Ich ging barfuß über die Holzdielen in der Küche auf und ab, der Kaffeeautomat brummte alle paar Minuten und verlangte eine Reinigung. Die wenigen noch lebenden Wespen und Fliegen versuchten träge, sich auf den Rotweinrändern niederzulassen, die auf der weißen Marmorfläche ein Muster bildeten. Die Vorhänge hingen schlaff herunter, ich hatte sie zugezogen, aber sie ließen das grelle Licht weitgehend ungehindert herein.

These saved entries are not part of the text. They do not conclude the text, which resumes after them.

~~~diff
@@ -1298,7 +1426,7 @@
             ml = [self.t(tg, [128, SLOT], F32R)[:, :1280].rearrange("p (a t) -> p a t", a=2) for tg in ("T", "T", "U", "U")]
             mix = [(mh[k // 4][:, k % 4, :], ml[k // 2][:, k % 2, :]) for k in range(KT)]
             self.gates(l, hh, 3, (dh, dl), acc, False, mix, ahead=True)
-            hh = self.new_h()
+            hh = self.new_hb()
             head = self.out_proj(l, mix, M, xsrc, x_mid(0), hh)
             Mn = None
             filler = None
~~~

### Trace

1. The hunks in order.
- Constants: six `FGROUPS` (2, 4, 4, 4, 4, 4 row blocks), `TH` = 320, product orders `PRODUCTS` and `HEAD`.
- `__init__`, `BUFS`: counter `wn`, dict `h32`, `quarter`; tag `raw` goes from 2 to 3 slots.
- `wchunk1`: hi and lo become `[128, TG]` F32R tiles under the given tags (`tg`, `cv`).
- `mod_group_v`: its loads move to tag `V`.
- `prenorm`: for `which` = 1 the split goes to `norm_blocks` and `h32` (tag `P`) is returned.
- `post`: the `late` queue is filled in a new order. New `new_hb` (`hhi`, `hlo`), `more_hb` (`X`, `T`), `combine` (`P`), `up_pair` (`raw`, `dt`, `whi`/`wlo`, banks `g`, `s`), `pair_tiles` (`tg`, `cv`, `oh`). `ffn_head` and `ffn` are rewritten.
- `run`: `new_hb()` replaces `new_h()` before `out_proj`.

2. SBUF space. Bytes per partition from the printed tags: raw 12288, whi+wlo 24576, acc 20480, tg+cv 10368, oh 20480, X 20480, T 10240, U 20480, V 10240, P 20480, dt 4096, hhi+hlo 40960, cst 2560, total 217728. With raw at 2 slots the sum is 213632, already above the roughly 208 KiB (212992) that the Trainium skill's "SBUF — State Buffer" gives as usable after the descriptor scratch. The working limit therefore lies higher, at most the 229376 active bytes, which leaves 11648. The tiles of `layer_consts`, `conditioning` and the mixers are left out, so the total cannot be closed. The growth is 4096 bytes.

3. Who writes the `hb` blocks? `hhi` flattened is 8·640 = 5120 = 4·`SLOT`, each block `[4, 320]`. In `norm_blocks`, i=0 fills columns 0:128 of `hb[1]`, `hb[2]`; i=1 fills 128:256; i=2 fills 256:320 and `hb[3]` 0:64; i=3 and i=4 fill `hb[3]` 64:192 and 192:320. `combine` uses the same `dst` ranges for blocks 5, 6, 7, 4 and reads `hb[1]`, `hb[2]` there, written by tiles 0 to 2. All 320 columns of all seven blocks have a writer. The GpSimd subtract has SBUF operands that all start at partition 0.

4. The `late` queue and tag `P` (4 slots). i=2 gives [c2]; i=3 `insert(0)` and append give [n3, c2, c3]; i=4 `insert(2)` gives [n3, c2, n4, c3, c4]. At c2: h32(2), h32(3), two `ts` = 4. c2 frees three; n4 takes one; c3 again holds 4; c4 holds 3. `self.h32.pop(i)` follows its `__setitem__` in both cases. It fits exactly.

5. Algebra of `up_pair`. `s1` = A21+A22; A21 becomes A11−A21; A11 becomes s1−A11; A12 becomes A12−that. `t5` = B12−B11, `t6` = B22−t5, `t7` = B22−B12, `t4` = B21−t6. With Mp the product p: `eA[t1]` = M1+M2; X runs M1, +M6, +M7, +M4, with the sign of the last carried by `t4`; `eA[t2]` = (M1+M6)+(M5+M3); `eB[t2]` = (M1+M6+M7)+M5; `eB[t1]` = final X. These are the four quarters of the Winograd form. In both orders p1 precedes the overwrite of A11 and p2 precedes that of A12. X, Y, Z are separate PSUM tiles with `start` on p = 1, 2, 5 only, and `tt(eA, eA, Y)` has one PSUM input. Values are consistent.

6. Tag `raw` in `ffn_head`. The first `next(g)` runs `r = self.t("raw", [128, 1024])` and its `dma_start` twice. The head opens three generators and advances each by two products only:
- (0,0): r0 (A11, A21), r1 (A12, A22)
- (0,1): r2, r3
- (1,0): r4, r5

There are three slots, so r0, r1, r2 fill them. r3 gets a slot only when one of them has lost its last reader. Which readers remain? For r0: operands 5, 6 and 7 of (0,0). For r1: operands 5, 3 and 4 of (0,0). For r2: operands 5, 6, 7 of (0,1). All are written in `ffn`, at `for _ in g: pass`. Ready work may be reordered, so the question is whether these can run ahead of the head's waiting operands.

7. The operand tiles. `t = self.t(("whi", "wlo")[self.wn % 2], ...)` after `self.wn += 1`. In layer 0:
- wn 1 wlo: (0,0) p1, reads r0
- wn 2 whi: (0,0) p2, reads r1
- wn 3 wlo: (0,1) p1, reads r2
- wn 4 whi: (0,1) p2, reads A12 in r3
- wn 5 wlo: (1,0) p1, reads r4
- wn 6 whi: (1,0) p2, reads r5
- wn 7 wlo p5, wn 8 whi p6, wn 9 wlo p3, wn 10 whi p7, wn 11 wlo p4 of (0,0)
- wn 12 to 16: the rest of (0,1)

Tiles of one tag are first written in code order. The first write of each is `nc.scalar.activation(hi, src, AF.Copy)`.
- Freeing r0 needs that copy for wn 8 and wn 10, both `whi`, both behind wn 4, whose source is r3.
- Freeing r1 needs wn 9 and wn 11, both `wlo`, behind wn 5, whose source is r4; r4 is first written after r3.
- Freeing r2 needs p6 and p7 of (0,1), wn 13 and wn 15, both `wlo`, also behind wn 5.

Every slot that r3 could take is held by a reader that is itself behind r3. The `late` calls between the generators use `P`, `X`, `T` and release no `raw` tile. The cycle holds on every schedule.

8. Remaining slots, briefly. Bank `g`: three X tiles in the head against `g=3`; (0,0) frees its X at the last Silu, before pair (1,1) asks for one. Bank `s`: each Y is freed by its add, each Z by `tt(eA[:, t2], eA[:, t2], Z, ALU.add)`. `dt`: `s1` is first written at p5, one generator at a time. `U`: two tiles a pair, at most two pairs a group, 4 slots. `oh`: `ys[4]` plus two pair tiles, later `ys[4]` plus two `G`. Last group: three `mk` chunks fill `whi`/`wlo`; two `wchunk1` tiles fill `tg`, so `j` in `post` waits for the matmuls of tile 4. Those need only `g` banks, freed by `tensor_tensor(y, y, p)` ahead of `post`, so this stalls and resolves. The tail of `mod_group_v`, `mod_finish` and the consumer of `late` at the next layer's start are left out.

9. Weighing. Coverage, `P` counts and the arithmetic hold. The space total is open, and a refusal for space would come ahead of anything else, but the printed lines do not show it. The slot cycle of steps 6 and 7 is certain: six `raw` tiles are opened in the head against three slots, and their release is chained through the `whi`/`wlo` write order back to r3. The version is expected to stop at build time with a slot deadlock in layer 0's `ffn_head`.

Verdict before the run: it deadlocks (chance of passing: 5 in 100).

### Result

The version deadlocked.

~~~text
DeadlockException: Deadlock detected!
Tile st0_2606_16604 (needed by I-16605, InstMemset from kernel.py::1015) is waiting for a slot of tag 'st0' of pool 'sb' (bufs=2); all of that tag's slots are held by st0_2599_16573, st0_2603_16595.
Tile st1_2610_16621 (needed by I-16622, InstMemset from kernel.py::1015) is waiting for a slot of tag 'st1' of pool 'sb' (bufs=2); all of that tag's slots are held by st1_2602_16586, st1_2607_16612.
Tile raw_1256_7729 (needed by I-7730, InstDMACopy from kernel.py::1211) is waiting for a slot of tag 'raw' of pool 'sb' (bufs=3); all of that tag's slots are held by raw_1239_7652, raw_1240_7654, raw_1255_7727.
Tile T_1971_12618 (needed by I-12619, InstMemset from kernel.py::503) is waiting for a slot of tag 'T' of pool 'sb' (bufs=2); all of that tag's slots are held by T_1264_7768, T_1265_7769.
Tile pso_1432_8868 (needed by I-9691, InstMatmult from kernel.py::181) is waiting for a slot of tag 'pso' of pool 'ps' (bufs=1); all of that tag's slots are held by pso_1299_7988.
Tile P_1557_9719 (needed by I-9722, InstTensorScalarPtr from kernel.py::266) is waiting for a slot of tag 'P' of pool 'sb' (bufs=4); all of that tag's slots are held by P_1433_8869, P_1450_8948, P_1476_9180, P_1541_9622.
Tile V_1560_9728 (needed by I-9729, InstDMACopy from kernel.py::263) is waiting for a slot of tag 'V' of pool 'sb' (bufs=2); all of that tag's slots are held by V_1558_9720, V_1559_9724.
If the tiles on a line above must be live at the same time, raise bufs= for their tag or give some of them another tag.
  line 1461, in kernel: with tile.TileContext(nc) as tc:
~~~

Den Tag verbrachte ich meist auf den Sofas, die vergilbten Zeitungen lagen davor und die Bücher stapelten sich im gesamten Zimmer zu kleinen Türmen: Erstausgaben auf dem Flügel, die russischen Klassiker und die Novellensammlung die Fensterbänke entlang und meine geliebten Kunstbücher aufgeschlagen auf dem Boden verteilt, leicht bewegt von dem Deckenventilator auf niedrigster Stufe. Den Fernseher hatte ich bei unserem Streit im Frühling umgestoßen, und die Vase mit den Callas in die Plasmascheibe geworfen. Richtig gegessen hatte ich schon länger nicht mehr, meine fleckige Leinenhose wurde von einem Strick gehalten, das gefiel mir, als Mama sie mir in Marbella im Yachtshop kaufte. Ein frisches Hemd ziehe ich jeden Tag an, das wird noch längere Zeit möglich sein, gestern erst stand ich im Ankleidezimmer und staunte über die vielen Anzüge, mein Schneider hatte mehrmals im Jahr gut an mir verdient.

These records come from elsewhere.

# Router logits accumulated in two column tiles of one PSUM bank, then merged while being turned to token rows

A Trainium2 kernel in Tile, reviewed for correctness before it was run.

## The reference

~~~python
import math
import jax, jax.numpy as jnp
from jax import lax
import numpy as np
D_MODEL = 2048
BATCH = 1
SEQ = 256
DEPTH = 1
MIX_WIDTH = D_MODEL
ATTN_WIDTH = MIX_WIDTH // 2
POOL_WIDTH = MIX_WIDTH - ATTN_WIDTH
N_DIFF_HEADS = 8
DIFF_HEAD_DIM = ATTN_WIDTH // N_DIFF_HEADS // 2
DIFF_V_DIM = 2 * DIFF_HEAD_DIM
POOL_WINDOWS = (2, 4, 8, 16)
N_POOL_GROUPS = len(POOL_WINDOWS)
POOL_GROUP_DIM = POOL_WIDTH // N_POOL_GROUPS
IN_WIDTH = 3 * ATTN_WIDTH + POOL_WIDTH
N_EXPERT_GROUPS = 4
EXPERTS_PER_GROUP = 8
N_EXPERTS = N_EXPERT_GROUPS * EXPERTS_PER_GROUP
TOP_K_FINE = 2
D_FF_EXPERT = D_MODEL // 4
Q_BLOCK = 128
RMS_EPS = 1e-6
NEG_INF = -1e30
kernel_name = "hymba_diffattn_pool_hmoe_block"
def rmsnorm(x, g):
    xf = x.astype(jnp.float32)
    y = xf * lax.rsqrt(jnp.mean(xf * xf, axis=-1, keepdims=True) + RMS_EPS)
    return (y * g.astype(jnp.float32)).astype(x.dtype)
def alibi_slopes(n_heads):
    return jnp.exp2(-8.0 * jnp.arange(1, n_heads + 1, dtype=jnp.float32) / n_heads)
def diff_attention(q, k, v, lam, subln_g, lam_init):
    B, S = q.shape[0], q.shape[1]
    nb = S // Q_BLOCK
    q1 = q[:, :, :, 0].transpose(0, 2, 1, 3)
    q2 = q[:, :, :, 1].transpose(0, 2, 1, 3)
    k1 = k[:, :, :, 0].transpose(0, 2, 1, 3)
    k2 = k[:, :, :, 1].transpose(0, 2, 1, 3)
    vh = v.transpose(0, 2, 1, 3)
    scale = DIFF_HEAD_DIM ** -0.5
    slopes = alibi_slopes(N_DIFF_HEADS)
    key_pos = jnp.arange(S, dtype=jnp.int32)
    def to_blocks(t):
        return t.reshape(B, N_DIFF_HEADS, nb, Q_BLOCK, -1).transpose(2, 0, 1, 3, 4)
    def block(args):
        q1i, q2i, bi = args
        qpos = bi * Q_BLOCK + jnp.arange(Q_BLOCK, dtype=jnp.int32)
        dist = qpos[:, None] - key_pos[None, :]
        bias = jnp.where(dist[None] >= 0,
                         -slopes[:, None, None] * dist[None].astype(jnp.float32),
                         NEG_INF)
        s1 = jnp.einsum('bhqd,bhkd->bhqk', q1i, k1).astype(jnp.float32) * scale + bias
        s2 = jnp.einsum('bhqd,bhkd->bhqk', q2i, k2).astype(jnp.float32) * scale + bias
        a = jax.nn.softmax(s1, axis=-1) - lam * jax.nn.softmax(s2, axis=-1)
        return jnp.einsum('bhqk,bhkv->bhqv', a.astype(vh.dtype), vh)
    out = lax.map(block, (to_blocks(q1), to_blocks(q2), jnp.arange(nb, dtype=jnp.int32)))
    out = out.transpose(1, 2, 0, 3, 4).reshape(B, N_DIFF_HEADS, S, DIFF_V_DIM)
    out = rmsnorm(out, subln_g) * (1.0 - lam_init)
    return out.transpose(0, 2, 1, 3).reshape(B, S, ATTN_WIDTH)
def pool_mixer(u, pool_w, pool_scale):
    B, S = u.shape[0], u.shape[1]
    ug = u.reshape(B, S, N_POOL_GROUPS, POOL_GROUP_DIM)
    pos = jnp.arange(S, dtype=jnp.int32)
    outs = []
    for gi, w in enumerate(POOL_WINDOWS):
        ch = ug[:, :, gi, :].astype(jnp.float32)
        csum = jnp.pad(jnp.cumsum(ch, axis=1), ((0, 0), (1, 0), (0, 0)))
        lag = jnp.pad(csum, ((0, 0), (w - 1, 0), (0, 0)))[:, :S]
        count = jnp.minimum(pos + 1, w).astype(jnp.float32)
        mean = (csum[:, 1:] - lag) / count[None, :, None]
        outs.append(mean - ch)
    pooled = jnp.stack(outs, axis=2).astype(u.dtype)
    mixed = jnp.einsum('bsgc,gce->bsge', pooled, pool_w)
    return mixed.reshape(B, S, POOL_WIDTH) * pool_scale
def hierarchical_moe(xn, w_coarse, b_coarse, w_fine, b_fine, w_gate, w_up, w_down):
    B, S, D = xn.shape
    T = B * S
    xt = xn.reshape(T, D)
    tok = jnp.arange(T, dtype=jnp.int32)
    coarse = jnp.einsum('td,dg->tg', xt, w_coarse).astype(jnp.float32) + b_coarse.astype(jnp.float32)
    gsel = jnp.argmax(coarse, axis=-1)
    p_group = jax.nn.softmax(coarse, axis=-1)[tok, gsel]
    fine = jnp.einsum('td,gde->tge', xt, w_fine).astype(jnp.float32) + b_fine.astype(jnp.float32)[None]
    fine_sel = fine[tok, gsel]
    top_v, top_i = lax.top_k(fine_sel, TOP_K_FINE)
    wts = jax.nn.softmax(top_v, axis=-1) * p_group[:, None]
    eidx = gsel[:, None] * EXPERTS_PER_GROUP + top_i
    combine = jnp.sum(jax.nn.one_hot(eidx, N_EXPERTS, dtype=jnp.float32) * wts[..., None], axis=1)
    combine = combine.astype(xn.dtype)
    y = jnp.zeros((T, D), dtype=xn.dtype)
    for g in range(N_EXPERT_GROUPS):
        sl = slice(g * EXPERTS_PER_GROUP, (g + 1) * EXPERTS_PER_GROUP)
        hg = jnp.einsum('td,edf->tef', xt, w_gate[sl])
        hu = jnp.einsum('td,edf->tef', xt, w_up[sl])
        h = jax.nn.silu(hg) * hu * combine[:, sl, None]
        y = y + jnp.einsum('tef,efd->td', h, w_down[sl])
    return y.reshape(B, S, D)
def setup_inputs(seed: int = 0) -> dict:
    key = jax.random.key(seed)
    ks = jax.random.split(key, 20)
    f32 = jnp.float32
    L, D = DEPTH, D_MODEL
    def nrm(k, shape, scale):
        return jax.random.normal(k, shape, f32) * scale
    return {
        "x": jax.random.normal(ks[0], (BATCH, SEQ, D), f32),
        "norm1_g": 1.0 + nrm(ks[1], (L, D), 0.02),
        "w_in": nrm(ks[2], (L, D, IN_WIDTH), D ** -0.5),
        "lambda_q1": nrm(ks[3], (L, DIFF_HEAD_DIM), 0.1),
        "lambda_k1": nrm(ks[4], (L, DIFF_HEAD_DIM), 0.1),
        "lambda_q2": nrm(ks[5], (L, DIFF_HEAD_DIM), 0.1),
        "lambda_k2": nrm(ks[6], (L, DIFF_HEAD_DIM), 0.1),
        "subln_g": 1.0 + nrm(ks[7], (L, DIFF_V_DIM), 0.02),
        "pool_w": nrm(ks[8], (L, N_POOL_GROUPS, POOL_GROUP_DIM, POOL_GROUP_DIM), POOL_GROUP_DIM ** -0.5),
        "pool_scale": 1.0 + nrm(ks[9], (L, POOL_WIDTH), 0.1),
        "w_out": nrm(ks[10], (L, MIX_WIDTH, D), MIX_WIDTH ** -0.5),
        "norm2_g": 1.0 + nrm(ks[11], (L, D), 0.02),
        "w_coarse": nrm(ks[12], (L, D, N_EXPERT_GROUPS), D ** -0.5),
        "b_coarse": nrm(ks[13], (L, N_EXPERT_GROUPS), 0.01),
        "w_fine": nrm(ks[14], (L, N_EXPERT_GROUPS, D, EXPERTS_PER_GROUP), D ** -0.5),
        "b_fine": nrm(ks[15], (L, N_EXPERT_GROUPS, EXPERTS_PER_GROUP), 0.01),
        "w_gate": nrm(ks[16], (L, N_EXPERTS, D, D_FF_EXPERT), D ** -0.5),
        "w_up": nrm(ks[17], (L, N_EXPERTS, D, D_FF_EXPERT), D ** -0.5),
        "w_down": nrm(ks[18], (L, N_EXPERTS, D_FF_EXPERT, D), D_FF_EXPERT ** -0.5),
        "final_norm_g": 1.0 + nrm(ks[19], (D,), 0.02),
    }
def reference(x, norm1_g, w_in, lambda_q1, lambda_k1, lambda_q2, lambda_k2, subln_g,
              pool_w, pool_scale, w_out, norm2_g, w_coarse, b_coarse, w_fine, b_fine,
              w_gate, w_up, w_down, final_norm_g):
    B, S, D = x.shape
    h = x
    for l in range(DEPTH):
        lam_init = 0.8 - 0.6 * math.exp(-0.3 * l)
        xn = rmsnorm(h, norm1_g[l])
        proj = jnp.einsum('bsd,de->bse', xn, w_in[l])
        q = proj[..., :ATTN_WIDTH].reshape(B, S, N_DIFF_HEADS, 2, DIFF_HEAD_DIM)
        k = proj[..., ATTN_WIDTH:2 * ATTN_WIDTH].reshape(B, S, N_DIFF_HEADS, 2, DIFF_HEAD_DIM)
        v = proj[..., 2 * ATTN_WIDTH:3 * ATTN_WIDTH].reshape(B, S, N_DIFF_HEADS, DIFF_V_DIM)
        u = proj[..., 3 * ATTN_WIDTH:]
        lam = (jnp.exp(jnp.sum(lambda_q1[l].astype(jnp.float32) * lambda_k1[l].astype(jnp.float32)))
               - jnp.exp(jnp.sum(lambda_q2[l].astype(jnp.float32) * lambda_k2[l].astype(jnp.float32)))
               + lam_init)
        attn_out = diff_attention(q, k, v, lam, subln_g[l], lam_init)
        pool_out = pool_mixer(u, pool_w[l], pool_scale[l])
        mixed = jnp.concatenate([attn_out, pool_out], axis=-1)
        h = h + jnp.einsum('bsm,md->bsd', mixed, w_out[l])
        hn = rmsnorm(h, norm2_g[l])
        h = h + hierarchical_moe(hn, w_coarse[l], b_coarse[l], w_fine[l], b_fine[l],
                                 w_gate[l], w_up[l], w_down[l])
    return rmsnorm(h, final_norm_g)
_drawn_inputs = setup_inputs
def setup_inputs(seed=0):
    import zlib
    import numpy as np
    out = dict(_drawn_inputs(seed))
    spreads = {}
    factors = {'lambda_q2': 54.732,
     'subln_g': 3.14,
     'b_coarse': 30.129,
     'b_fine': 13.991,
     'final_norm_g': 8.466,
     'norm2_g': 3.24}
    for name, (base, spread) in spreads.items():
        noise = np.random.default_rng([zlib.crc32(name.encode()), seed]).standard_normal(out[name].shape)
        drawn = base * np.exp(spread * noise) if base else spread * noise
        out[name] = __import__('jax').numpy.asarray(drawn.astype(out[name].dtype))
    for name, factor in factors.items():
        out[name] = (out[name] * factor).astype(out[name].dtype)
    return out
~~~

Ich brach immer erst auf, wenn die Sonne nur noch knapp über dem Horizont zu sehen war, meist mit dem Jaguar, die anderen Wagen waren mir zu auffällig. Mein Ziel stand fest, auch wenn ich mir jeden Tag einredete, mich treiben zu lassen, spätestens nach einer Stunde parkte ich, obwohl es noch zu hell war, auf dem verdeckten Parkplatz am toten Arm des Kanals. Die üblichen Stricher wussten, dass ich nicht zu ihnen wollte und hielten sich zurück. Wenn ich kam, lagen Frederiq und Massimo meist schon auf unserem Platz, zwei Linien für jeden bereiteten sie immer vor. Wir sprachen wenig, sie wussten was ich wollte und wie ich es wollte, das Geld gab ich ihnen immer hinterher. Frau Vendt überwies regelmäßig vom Firmenkonto, die Rücklagen der letzten Jahre würden wohl länger reichen als der Hemdenvorrat.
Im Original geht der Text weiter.